⁷ Departments of Psychiatry and Pharmacology, Johns Hopkins University School of Medicine, Baltimore, MD 21287, USA; Departments of Neuroscience and Neurology, Johns Hopkins University School of Medicine, Baltimore, MD 21287, USA.
⁸ Departments of Psychiatry and Pharmacology, Johns Hopkins University School of Medicine, Baltimore, MD 21287, USA. Electronic address: wsmith60@jhmi.edu.
⁹ Department of Neurology, The First Affiliated Hospital, Sun Yat-sen University, Guangdong Provincial Key Laboratory of Diagnosis and Treatment of Major Neurological Diseases, National Key Clinical Department and Key Discipline of Neurology, Guangzhou, Guangdong 510080, China.
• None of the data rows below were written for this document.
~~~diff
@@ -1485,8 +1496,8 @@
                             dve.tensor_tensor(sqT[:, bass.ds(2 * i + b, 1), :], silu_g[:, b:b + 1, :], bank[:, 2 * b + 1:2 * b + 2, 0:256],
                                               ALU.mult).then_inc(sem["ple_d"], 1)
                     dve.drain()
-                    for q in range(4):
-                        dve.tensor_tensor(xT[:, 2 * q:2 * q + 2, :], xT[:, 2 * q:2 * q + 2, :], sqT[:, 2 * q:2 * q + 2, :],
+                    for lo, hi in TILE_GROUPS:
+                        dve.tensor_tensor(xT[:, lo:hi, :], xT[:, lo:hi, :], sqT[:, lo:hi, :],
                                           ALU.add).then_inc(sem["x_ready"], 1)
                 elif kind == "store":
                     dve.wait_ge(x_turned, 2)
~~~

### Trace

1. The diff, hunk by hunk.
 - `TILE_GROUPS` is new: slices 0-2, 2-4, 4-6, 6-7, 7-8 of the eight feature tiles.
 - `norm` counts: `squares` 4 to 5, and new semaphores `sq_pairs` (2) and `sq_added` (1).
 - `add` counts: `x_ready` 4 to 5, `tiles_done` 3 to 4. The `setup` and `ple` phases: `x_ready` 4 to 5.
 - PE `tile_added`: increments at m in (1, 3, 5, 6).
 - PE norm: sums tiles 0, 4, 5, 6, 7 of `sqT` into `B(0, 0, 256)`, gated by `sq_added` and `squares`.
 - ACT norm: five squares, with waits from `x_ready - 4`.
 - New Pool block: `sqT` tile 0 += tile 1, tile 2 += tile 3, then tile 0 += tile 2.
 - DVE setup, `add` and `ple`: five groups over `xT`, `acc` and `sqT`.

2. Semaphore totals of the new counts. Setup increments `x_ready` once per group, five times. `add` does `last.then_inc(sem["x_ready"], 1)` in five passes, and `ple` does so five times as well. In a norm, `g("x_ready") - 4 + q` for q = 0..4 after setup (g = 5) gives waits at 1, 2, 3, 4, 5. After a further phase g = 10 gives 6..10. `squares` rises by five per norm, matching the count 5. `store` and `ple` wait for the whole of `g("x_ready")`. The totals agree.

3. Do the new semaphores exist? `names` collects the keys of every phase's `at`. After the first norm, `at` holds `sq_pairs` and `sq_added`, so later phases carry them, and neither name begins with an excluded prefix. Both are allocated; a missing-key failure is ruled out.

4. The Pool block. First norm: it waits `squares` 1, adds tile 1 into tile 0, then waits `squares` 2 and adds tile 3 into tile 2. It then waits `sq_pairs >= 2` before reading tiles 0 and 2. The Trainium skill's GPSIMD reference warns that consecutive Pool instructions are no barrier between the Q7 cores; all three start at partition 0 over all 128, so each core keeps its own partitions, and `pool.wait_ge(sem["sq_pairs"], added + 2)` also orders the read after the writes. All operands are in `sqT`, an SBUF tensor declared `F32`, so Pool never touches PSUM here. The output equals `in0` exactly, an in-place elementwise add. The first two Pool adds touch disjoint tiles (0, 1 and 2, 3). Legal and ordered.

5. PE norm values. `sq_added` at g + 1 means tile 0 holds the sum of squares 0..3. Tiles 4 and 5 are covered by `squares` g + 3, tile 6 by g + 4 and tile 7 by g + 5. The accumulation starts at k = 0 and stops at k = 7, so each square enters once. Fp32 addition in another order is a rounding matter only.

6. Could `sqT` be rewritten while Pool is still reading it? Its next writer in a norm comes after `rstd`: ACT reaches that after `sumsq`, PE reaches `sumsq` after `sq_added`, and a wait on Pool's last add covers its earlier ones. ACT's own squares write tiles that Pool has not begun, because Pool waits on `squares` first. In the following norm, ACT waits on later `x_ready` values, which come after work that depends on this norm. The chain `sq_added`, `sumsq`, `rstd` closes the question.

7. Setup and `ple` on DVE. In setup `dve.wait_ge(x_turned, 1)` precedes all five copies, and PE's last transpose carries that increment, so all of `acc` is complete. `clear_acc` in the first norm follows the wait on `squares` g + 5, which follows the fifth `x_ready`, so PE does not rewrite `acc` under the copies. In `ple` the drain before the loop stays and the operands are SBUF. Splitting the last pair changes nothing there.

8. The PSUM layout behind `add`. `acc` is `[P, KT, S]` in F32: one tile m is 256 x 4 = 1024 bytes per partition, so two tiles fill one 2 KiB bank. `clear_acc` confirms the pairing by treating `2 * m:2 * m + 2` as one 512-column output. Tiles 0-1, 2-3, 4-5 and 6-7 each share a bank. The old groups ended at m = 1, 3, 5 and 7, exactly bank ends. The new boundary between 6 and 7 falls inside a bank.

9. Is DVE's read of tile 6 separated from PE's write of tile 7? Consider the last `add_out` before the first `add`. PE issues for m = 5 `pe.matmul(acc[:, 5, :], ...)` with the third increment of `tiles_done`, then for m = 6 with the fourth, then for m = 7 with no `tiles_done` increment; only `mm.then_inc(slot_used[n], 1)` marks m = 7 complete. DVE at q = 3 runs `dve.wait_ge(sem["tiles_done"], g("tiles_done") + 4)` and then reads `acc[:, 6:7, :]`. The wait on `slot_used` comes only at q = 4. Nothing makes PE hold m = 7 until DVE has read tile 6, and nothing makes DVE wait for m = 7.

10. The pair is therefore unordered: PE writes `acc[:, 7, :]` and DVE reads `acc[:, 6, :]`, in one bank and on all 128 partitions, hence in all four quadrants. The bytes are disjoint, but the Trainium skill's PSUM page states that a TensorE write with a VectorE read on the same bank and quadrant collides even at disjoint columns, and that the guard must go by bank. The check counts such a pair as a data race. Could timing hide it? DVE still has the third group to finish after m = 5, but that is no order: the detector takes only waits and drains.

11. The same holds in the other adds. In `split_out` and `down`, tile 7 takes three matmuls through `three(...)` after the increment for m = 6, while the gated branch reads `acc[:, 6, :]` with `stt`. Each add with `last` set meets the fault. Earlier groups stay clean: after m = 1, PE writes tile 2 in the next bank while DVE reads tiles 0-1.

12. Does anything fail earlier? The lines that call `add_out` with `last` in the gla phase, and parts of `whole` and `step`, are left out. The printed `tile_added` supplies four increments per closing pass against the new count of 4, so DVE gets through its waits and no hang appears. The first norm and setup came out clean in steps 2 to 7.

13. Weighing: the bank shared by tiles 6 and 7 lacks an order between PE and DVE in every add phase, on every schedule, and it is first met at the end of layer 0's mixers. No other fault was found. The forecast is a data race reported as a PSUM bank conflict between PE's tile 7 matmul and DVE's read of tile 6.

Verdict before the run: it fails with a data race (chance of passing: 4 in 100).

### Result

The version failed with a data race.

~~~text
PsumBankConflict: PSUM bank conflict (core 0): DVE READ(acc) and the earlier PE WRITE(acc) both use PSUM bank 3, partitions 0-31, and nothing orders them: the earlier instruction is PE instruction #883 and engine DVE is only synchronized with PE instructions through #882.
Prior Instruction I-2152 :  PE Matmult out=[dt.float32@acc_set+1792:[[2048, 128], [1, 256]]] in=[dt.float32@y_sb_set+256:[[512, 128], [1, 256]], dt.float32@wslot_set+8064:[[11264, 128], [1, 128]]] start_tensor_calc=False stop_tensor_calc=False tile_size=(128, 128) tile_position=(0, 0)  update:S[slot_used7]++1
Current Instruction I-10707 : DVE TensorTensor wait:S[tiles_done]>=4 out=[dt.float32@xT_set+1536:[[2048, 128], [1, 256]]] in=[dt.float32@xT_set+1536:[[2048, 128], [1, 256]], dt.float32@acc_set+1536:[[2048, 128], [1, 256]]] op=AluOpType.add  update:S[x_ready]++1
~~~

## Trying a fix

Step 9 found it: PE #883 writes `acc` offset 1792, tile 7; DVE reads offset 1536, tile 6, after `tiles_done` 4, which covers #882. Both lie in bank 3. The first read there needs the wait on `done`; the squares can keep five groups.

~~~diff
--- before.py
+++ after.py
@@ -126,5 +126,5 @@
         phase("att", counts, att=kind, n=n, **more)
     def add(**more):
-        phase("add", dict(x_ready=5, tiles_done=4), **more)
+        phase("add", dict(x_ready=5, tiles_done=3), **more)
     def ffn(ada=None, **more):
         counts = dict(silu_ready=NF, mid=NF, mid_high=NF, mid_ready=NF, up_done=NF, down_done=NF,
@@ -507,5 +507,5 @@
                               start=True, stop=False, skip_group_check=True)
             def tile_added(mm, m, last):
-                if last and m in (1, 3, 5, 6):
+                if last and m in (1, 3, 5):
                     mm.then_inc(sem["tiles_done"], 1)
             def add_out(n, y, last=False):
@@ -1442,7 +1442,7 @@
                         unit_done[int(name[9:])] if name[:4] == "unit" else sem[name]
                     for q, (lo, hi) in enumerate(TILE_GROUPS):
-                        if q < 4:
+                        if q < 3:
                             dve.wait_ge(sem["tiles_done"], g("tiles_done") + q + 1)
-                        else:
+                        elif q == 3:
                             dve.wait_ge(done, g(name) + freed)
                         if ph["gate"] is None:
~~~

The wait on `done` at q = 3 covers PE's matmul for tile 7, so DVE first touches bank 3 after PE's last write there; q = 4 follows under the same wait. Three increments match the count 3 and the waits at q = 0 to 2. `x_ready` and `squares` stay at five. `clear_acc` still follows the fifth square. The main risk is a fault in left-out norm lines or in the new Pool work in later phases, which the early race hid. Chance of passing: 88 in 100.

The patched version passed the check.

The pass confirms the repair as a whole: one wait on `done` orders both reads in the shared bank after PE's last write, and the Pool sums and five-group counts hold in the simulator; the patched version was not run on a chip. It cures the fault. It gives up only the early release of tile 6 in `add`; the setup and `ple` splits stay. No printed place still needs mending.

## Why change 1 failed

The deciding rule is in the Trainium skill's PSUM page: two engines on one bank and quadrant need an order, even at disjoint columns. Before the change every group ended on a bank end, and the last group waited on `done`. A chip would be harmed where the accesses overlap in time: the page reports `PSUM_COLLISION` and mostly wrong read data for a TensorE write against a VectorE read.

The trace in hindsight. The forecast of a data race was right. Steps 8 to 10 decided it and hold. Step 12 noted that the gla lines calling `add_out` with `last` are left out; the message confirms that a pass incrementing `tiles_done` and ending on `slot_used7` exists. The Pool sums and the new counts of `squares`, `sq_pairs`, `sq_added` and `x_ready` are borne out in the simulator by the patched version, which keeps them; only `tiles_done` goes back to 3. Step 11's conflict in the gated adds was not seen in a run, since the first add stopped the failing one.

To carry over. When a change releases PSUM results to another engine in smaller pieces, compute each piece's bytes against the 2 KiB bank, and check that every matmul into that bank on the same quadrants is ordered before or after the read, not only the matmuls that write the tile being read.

Electronic address: peizhong@mail.sysu.edu.cn.
¹⁰ Nanjing Drum Tower Hospital Center of Molecular Diagnostic and Therapy, State Key Laboratory of Pharmaceutical Biotechnology, Jiangsu Engineering Research Center for MicroRNA Biology and Biotechnology, NJU Advanced Institute of Life Sciences (NAILS), School of Life Sciences, Nanjing University, Nanjing, Jiangsu 210023, China; The Second People's Hospital of Changzhou, The Third Affiliated Hospital of Nanjing Medical University, Changzhou Medical Center, Nanjing Medical University, Changzhou, Jiangsu 213003, China. Electronic address: xichen@nju.edu.cn.

PMID: 39722304
DOI: 10.1016/j.jconrel.2024.12.045

Abstract

Rationale: Mutations in the leucine-rich repeat kinase 2 (LRRK2) gene play an important role in Parkinson's disease (PD) pathogenesis, and downregulation of LRRK2 has become a promising therapy for PD. Here, we developed a synthetic biology strategy for the self-assembly and delivery of small interfering RNAs (siRNAs) of LRRK2 into the substantia nigra via small extracellular vesicles (sEVs) using a genetic circuit (in the form of naked DNA plasmid) to attenuate PD-like phenotypes in mouse model.

Methods: We generated the genetic circuit encoding both a neuron-targeting rabies virus glycoprotein (RVG) tag and a LRRK2 siRNA under the control of a cytomegalovirus (CMV) promoter, and assessed its therapeutic effects using LRRK2^R1441G mouse models of PD.

Results: After intravenous injection, the genetic circuit was taken up by the host liver to reprogram liver cells to produce and self-assemble LRRK2 siRNAs into sEVs, and then the sEV-enclosed LRRK2 siRNAs were further transferred by the endogenous circulating system of sEVs and guided by the RVG tag to the substantia nigra. Intravenous injection of this genetic circuit reduced total and phosphorylated LRRK2 levels in the substantia nigra, and attenuated PD-like phenotypes in two mouse models by rescuing LRRK2^R1441G-induced dopaminergic neurodegeneration and reducing microgliosis.

Conclusion: This study provides an efficient therapeutic strategy to attenuate LRRK2-induced neurodegeneration and neuroinflammation in PD mouse models, and may open a new avenue to safely deliver siRNA into brain after peripheral intravenous injection and facilitate PD treatment.

Keywords: Extracellular vesicle; In vivo self-assembled siRNA; LRRK2; Neurodegeneration; Parkinson's disease.